The Moores School of Music contemporary ensemble AURA will have a concert at the Moores Opera House on Monday.
The set list includes contemporary pieces from all over the world, including pieces composed by Toru Takemitsu, Olivier Messiaen and Lorenzo Ferrero. The concert, “All the Angles,” features pieces that contain titles associated with geometric slants, inclines, shapes, points and outlooks.
The AURA ensemble focuses on classical contemporary music from the last two decades and has a limited number of instruments, including a flautist, a clarinetist, a violinist, a cellist, a harpist, a couple of pianists and a percussionist.
The show will feature special guests flautist Caity Piccini and percussion professor and Director of Percussion Studies Blake Wilkins.
“We’re trying to further that tradition of classical music. (For) any art that you want to keep alive, you need to keep doing fresh things,” said associate professor of composition and AURA director Robert Smith. “You can’t keep recycling the same old stuff.”

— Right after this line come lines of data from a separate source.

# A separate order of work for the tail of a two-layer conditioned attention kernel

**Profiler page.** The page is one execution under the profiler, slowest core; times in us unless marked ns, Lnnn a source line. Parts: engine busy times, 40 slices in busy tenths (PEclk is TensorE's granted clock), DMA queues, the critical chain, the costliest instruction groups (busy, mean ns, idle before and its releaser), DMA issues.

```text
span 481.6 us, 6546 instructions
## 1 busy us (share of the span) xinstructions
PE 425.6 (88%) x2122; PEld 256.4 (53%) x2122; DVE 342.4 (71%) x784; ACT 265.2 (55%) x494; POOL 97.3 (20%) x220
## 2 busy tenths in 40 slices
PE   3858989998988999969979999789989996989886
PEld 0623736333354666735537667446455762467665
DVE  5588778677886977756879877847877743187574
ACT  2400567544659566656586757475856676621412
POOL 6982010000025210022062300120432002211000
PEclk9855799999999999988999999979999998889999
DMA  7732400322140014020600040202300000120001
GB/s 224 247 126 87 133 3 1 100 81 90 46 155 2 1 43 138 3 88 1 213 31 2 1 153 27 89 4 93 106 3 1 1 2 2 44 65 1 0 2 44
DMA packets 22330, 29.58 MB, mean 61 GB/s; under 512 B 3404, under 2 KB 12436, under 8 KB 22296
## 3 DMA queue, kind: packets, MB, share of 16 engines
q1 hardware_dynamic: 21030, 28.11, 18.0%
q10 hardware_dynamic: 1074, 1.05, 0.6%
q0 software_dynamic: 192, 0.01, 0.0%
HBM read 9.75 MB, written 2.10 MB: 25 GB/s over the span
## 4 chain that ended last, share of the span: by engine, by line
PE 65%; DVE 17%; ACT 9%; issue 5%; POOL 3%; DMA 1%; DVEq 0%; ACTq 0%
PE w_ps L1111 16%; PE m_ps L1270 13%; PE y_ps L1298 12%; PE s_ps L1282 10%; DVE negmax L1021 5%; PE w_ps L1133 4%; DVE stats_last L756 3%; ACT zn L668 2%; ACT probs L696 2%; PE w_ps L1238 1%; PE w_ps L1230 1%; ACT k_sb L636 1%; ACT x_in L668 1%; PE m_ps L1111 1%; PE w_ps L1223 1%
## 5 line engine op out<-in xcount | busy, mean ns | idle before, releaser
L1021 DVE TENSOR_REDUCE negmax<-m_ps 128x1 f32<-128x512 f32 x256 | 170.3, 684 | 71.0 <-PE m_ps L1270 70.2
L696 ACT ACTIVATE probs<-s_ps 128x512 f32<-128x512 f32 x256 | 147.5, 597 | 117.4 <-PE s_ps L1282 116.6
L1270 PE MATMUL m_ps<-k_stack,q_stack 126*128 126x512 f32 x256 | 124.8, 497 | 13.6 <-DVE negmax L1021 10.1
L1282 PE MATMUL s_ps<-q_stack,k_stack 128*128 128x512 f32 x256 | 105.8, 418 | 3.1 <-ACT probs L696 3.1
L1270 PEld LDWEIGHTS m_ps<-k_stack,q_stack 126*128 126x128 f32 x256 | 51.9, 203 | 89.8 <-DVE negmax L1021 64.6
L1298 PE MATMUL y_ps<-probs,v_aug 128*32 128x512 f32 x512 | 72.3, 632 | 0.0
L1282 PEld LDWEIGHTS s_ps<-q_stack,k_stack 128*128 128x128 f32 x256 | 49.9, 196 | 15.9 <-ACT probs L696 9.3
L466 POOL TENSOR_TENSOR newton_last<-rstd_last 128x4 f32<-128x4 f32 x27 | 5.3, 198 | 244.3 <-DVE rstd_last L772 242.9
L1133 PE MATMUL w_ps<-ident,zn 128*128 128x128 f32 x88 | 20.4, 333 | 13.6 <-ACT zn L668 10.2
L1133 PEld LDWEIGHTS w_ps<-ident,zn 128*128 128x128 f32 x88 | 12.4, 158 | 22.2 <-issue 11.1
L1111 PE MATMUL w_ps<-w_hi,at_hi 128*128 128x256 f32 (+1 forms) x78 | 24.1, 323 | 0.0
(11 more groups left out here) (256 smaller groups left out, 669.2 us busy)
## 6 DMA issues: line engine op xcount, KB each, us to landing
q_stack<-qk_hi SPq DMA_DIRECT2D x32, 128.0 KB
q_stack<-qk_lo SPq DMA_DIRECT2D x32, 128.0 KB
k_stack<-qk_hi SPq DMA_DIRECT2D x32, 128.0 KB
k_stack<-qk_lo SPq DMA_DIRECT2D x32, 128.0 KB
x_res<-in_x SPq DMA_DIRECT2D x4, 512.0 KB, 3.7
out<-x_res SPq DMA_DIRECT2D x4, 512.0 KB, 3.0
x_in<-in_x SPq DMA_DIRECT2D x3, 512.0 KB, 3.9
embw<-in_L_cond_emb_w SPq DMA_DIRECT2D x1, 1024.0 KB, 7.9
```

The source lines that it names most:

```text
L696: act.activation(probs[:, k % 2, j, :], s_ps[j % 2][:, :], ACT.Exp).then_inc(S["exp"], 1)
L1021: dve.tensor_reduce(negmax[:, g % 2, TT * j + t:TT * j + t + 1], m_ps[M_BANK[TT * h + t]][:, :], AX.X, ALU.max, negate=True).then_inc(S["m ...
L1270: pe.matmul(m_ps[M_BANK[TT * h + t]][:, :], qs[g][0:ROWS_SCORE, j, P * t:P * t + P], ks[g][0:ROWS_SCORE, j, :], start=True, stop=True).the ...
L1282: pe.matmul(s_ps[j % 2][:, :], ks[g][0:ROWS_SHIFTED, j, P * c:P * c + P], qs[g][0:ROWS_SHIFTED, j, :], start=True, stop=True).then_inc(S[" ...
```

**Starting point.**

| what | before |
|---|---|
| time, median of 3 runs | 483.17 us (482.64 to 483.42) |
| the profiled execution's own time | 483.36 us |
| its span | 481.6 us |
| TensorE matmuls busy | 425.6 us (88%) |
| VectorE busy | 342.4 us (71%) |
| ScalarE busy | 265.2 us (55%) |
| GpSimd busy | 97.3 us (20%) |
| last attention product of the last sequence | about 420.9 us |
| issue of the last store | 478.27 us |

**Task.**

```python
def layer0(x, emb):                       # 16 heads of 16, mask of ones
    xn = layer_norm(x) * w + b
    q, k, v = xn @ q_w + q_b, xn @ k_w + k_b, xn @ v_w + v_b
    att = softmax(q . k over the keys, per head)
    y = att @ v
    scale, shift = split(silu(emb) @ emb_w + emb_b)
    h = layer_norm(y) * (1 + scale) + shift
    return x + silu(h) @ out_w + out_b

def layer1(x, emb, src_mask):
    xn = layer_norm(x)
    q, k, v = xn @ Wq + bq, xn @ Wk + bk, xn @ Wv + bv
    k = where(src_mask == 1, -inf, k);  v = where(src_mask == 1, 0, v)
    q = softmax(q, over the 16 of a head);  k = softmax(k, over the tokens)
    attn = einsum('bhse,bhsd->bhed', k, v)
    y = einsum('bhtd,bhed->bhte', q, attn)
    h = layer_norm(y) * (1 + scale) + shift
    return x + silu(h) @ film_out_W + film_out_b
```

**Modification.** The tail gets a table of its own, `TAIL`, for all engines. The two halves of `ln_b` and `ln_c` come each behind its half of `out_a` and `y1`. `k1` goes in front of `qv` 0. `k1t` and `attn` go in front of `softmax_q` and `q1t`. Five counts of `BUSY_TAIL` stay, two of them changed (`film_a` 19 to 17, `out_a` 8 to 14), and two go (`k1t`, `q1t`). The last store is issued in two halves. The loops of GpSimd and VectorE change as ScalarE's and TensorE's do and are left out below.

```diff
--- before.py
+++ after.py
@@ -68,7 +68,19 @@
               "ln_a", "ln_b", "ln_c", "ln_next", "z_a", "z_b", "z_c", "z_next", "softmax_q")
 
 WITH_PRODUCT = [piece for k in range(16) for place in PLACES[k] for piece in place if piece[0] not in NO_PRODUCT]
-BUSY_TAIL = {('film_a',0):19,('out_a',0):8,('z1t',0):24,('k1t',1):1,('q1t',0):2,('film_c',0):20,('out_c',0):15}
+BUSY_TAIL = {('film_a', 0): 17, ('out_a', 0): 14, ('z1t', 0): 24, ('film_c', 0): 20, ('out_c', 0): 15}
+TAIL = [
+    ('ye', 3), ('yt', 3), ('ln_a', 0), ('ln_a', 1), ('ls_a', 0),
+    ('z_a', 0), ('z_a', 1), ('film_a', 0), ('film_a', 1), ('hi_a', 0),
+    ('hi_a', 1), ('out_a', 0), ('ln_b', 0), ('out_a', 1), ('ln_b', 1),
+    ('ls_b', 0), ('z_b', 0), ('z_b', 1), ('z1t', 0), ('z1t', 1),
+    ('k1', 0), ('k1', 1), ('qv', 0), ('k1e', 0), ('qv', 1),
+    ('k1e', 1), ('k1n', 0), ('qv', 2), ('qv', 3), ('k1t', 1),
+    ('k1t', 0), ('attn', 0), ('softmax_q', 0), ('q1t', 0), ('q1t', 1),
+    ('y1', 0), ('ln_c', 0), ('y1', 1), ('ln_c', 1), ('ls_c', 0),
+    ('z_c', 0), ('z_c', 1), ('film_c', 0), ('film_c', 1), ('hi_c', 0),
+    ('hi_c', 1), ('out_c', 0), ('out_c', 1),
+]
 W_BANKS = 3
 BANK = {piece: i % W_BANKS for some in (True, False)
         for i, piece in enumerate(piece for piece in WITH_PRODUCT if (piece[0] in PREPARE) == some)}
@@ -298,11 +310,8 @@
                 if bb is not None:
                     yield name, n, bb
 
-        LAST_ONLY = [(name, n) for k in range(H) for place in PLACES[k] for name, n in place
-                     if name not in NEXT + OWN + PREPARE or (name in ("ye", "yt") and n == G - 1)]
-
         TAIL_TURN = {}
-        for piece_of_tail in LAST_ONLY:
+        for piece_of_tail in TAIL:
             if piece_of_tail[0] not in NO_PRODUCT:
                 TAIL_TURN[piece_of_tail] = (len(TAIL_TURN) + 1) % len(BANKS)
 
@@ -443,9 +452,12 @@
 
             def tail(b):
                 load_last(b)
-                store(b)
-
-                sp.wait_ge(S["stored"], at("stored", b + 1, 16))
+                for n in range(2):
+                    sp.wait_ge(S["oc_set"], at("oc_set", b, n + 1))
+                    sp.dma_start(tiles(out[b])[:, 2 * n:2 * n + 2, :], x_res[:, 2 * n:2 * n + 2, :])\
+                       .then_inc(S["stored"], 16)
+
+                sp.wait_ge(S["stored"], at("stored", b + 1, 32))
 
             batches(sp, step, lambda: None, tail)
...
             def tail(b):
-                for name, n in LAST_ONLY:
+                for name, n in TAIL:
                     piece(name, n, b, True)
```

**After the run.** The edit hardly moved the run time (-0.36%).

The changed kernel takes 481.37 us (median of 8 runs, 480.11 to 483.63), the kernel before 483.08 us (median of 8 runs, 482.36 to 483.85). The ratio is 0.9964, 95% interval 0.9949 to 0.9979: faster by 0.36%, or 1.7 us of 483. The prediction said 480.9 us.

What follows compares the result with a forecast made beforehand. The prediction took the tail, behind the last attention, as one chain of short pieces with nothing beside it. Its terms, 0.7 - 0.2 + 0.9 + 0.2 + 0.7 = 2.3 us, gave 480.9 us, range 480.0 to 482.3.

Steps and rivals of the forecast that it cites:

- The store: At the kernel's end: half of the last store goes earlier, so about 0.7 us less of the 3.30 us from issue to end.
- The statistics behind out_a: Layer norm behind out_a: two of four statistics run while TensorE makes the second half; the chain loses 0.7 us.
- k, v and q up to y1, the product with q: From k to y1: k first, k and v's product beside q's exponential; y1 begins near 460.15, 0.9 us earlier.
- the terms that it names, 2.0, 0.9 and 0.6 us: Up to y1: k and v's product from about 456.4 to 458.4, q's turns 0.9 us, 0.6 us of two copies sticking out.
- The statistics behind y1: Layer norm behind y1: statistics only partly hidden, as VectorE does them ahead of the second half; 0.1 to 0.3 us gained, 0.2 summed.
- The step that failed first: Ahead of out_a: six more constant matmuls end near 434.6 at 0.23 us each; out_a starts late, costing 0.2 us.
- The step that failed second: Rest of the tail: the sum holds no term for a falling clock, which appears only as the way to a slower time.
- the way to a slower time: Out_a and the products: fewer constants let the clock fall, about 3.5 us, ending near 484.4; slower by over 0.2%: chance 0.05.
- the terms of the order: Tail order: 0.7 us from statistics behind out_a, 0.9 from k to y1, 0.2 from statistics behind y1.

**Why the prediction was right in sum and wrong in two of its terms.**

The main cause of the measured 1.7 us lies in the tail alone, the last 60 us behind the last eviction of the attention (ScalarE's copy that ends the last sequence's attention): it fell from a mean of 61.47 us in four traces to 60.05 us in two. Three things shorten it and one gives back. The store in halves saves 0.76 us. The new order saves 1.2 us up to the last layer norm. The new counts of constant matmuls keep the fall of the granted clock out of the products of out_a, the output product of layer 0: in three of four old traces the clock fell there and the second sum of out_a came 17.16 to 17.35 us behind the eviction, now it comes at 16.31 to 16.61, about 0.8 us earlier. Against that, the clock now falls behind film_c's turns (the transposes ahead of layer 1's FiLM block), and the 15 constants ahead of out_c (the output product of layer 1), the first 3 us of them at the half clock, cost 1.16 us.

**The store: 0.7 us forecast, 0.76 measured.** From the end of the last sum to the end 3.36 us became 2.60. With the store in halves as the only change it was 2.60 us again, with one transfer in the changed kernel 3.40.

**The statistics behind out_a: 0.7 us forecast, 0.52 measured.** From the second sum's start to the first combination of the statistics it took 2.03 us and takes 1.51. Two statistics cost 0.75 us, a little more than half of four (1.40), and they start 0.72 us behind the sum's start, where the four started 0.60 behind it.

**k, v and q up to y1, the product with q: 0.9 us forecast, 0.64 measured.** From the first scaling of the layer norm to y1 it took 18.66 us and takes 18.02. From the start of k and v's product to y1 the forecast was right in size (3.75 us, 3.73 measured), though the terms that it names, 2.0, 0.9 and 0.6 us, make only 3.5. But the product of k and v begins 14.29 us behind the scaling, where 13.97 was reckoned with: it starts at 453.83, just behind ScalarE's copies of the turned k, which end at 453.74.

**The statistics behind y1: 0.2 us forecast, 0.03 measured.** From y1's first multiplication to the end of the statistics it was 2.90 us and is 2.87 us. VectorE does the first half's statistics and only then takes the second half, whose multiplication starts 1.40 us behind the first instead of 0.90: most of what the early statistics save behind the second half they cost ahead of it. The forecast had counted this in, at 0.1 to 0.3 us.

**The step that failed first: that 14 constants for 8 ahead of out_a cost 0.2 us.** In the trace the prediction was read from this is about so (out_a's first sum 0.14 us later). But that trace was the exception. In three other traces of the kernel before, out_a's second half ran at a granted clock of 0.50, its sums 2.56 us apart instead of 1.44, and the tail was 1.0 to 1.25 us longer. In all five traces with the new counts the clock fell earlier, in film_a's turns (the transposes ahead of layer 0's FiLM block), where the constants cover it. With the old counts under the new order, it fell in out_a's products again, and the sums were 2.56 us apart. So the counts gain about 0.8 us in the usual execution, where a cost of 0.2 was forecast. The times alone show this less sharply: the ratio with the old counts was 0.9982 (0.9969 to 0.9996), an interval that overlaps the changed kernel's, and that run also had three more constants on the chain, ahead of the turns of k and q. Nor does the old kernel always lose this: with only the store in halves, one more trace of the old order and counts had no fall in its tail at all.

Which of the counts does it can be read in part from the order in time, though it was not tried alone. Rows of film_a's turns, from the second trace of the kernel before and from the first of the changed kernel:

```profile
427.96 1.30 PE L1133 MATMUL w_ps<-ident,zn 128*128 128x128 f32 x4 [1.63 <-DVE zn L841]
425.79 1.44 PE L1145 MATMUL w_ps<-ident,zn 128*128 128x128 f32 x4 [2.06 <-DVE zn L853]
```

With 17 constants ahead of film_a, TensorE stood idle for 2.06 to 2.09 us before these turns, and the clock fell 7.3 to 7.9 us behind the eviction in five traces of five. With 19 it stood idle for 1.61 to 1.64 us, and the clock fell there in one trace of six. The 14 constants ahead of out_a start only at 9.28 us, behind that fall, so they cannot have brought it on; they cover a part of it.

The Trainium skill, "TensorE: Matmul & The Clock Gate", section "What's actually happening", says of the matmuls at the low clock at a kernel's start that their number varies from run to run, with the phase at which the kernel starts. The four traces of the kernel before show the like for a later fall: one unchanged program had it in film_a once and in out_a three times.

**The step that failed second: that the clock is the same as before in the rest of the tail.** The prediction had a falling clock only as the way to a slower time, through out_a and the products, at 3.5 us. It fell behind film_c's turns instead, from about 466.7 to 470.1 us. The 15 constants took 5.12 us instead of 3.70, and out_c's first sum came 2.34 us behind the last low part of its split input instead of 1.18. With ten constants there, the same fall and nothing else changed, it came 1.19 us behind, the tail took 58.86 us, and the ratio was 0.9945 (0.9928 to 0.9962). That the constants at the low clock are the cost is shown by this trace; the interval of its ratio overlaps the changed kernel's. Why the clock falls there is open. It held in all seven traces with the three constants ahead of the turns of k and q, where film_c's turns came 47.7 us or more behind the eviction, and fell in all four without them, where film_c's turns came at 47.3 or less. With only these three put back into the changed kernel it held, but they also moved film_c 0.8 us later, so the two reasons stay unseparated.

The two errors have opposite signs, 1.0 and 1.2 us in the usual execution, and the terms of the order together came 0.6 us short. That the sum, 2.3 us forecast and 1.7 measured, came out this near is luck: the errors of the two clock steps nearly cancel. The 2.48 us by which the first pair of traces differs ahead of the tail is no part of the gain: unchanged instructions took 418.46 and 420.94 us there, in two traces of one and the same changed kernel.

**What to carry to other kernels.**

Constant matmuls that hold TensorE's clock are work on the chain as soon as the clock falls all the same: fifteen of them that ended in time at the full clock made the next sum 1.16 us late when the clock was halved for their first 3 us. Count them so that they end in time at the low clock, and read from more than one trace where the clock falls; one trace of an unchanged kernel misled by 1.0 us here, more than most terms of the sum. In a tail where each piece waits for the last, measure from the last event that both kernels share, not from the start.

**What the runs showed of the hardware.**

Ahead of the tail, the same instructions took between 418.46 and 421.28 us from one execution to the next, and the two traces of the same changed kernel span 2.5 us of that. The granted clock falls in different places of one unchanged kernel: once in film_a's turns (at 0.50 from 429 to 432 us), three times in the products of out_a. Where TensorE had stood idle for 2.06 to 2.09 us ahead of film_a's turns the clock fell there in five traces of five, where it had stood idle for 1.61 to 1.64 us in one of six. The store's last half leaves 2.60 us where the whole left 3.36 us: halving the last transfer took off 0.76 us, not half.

The set list also includes a piece, “N. 42° W,” composed by composition graduate student Daniel Webbon. He was inspired by his drive to Waco to visit his fiancée.
“He started thinking about his piece, and he realized that when he drives to visit his (fiancée), there’s this angle from Houston to Waco,” Smith said.
Although Webbon will not perform or conduct, he and Smith have been coaching the ensemble in preparation for the show.
“The most difficult thing was how to translate all the complex rhythms I improvise as a drummer to notes on a page that a player could read,” Webbon said. “There aren’t that many pieces written for piano, violin and clarinet.”
Smith said the AURA program is a training ground for musicians.
“This is a way for them to learn all these contemporary techniques that may occur musically,” Smith said. “They’re going to have to play for their career.”
Webbon won top honors at the University composition department’s Sarofim Composition Awards in 2012.
“Every year we have a contest (with) a graduate winner and undergraduate winner,” Smith said. “I want to commission (the winners) to write something new. I look at what I have and I tell them, ‘Here’s the theme for my concert, and here are the other pieces that I’m doing.’ I think a lot about that individual composer of what I think would be great for them to write next.”
Another piece on the set list is James Correa’s “Retrato cubist da cidade de Porto Alegre.”
Second-year doctoral student and violinist Ingid Gerling approached Smith with the piece.
“What I immediately liked about the piece was that it is very exciting and fast,” Gerling said.
Gerling was curious to learn the music and understand how the composer created this “new” aesthetic. Although it is a short piece, she said the technical challenges for the violin include fast scales, specific articulations and sudden mood changes.
“This piece is actually one of the first pieces that got me interested in new music,” Gerling said. “The performance is going to be very exciting, and all the pieces on the program are very interesting and keep the listener engaged.”
The audience can look forward to how the flautist will create a non-traditional flute sound by using a different finger arrangement to play two or three notes simultaneously.
Smith said this is the first year he has a harp player in the ensemble.
In addition, the harpists will de-tune their harps while they play; Smith said the note will be somewhere in the middle between a “D” and a “D” flat.
The concert will begin at 7:30 p.m. Tickets are $12 for general admission and $7 for faculty, staff and alumni.